It should go without saying that anything depicting the 1970s would be remiss without a proper soundtrack. So many things were in flux at that time, and music remains one of the best ways to snapshot all that was going on, not only in lyrical topics, but even in the very evolution happening in sound itself. But Ollie is more than just a casual listener: he's an avid Rolling Stones fan caught up in the bad boy imagery and rebellion associated with rock 'n' roll. It would go without saying that someone like Julian, a Beatles fan who adheres to the more free love counterculture, would infuriate Ollie absolutely. Interestingly, you might note that both groups played important roles in the counterculture, albeit in opposite ways -- much like our rivals here.
But for those looking to vibe a bit with OLLIE and his world, I'm going to note some fun facts about every song that floats by Ollie in the summer of 1973. We'll start with the first ten and keep going until we've listened to them all! Some of these were once chapter titles when the story shifted perspectives between Ollie and Julian, and though that aspect has been adjusted, it'd be a crime to remove such great music from such a playlist.

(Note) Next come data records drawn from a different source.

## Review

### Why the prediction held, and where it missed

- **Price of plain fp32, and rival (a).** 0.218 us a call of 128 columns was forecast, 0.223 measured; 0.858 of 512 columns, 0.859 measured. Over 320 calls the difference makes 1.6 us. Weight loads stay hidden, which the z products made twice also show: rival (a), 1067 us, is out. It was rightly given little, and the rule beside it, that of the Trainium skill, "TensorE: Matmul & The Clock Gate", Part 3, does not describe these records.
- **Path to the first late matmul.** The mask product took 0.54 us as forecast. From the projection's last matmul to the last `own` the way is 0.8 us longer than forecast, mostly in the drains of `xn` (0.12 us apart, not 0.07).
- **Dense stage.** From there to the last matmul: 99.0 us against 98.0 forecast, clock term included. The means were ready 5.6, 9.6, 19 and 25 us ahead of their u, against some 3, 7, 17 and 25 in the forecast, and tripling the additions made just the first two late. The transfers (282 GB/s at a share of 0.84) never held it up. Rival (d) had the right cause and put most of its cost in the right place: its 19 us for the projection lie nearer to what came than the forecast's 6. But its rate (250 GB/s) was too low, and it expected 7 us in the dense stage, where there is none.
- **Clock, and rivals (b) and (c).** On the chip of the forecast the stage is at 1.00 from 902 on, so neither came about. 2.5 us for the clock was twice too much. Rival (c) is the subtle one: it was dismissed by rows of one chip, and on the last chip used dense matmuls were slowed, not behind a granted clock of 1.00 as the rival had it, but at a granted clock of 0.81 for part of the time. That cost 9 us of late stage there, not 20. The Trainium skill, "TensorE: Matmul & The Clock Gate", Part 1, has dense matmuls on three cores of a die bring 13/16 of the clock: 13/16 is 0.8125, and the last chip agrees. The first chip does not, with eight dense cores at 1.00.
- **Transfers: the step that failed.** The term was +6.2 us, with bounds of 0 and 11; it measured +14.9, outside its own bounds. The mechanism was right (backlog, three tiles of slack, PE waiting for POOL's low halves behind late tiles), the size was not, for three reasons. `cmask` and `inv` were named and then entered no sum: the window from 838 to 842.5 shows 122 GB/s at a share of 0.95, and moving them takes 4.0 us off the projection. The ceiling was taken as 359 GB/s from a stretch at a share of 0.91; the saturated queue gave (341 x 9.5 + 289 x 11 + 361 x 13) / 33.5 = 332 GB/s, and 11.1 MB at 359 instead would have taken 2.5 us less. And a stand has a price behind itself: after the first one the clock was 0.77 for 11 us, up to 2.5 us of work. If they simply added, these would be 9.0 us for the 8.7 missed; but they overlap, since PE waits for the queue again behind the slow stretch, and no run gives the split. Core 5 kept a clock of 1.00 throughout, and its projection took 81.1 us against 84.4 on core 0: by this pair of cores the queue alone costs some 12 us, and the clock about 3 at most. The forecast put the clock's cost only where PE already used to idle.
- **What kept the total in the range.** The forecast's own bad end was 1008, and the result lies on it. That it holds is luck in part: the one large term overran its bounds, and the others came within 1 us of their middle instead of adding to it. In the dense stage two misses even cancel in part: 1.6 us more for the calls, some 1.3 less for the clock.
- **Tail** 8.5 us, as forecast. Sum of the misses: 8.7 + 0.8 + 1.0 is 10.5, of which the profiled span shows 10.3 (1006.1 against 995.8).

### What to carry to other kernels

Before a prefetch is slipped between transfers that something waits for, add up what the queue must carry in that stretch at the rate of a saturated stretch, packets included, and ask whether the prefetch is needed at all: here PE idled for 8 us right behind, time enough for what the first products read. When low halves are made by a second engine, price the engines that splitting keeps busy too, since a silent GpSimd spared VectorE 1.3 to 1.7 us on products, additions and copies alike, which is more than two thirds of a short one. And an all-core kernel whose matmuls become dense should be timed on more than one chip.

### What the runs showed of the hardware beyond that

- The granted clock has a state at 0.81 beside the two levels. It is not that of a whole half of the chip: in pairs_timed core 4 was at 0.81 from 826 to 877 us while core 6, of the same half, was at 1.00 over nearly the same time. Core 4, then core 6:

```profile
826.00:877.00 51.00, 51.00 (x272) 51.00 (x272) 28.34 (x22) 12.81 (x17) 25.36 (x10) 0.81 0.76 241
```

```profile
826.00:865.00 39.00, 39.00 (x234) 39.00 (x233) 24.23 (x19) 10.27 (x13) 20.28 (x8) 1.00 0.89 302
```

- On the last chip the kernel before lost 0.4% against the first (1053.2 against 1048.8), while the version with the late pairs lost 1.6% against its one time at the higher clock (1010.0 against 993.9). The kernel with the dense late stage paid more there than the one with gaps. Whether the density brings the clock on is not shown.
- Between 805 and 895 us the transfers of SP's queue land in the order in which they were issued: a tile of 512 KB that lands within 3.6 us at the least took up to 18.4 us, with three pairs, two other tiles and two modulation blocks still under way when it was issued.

1. Sittin' on a Fence - The Rolling Stones -  - This song title was the original title for OLLIE, but was subbed out. I thought it would be better to make the title a clear indication that this story is about Ollie, not the Stones. The song discusses the demerits of settling for a bland life and the indecision of what to do instead -- a nice dig at social conformity if there ever was one. This stark, folksy song is acoustic and fairly stripped down for a Stones song, but it shows the band's willingness to play with other styles than than their usual blues-driven tunes. It might have been a demo, since it doesn't seem to have been particularly finalized, but that almost lends itself to the song's theme.
2. Can't You Hear Me Knockin' - The Rolling Stones -  - This song is one of the Stones' longer offerings, which can be attributed to a jam session that came about completely by chance while the tape was rolling. Talk about lightning in a bottle! Off the iconic album, Sticky Fingers, this song was originally the title of OLLIE's first chapter. Sticky Fingers features one of the most iconic Stones album covers, designed by Andy Warhol. It featured the lower half of a man in tight jeans, which had an actual working zipper. The zipper was eventually modified in future pressings because of the production difficulty and also because it was scratching the record inside. Contrary to popular belief, the man in the photo is not Mick Jagger. This album was also the first time the 'Hot Lips' logo was used.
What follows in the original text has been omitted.